Nonetheless, a handful of opponents showed up at the county supervisors’ meeting, with one speaker reportedly comparing Apex building a wind farm to ISIS taking over the Middle East. (A certain level of anti-wind hysteria seems to be endemic to Roanoke. Just a few years ago the Roanoke Tea Party web site warned that renewable energy was part of a United Nations plot to make us all live sustainably, as un-American a concept as could be imagined.)

More seriously, opponents cite concerns about birds and bats. Studies have shown that wind turbines are a relatively minor cause of bird deaths compared to the other ways we humans kill birds (windows, wires, vehicles, pesticides and letting Kitty out the door), but bat mortality is a real concern in the Appalachian Mountains. Utt said he felt the wind industry has learned a great deal about building turbines in bat areas in recent years.
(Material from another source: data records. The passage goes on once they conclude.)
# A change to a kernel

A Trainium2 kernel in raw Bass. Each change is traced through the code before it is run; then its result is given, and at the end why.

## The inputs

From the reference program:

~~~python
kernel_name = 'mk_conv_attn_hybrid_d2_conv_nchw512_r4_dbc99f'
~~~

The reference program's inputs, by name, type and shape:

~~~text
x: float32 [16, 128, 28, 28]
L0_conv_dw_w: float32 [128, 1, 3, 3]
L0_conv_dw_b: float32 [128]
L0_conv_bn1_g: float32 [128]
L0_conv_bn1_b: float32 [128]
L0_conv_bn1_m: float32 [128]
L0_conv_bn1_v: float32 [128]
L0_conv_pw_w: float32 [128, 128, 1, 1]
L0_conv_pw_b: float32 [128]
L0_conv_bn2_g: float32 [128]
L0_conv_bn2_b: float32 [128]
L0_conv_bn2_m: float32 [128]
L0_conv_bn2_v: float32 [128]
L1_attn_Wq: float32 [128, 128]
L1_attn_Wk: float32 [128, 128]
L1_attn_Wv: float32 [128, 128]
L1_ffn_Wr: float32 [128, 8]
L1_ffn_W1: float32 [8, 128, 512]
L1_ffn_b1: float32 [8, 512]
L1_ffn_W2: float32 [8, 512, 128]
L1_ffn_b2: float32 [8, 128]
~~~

Apex will include mitigation measures in its operating plan, such as shutting down the turbines at low wind speeds and during key migration times.

Apex’s proactive approach to wildlife issues, and its early engagement with local residents going back many months, helped it win over local officials and environmental activists. Dan Crawford, the chair of the Roanoke Group of the Sierra Club, invited Apex employees to give a presentation about the project in early May, and the group ended up endorsing the proposal.

The Sierra Club had supported a previous effort to build a wind farm on Poor Mountain, which stalled in 2012 when developer Invenergy gave up on Virginia. The Sierra Club supports appropriately-sited wind farms as part of America’s transition from fossil fuels to clean energy. Crawford says he is hopeful now that the Apex project will move forward.

“Like a dance floor, someone has to be first. Rocky Forge will open the door for future wind power development in Virginia and the Allegheny Mountains of the Southeast.”


 

*Update: Later on July 13, the buyer was revealed to be Amazon Web Services. Anybody notice a trend?